Items from a dataset
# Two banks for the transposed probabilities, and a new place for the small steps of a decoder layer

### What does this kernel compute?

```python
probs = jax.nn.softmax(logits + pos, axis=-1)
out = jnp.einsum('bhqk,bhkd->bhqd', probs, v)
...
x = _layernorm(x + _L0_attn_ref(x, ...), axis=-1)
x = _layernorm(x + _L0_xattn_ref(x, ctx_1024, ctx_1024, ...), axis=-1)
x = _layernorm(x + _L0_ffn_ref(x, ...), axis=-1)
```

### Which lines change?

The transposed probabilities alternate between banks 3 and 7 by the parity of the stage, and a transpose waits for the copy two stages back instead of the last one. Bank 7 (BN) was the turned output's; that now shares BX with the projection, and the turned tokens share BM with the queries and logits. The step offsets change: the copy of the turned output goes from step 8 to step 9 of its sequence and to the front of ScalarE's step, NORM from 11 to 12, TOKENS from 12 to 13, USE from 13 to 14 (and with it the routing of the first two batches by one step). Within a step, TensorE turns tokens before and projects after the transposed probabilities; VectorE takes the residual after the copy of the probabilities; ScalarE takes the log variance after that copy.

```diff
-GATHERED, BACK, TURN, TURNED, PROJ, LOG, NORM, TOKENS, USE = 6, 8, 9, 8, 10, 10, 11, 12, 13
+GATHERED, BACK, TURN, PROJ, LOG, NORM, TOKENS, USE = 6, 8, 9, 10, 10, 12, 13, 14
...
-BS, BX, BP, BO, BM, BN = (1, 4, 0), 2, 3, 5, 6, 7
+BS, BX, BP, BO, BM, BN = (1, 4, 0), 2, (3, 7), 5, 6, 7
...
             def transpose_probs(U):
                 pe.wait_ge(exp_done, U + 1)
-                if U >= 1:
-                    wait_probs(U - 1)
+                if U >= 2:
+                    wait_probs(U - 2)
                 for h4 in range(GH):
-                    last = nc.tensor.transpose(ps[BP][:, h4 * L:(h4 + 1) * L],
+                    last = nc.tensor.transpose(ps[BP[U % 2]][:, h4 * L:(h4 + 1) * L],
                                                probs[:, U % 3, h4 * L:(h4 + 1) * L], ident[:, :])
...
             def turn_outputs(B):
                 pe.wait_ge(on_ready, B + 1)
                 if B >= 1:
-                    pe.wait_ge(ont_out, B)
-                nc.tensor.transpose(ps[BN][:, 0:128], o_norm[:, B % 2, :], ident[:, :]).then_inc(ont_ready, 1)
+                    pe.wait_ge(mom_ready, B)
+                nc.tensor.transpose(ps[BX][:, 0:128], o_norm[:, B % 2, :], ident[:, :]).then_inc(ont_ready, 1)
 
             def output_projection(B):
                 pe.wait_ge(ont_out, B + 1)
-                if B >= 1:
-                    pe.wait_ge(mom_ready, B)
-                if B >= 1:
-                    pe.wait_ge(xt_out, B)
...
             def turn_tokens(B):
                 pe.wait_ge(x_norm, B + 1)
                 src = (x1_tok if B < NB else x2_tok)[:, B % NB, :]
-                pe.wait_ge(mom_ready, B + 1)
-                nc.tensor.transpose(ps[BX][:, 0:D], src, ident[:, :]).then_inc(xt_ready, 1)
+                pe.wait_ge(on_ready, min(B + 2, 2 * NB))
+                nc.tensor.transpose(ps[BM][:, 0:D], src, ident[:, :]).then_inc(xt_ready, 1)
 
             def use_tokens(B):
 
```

Requirement:
Retrieve every line above holding the word "axis".

Response to this exercise:
probs = jax.nn.softmax(logits + pos, axis=-1)
x = _layernorm(x + _L0_attn_ref(x, ...), axis=-1)
x = _layernorm(x + _L0_xattn_ref(x, ctx_1024, ctx_1024, ...), axis=-1)
x = _layernorm(x + _L0_ffn_ref(x, ...), axis=-1)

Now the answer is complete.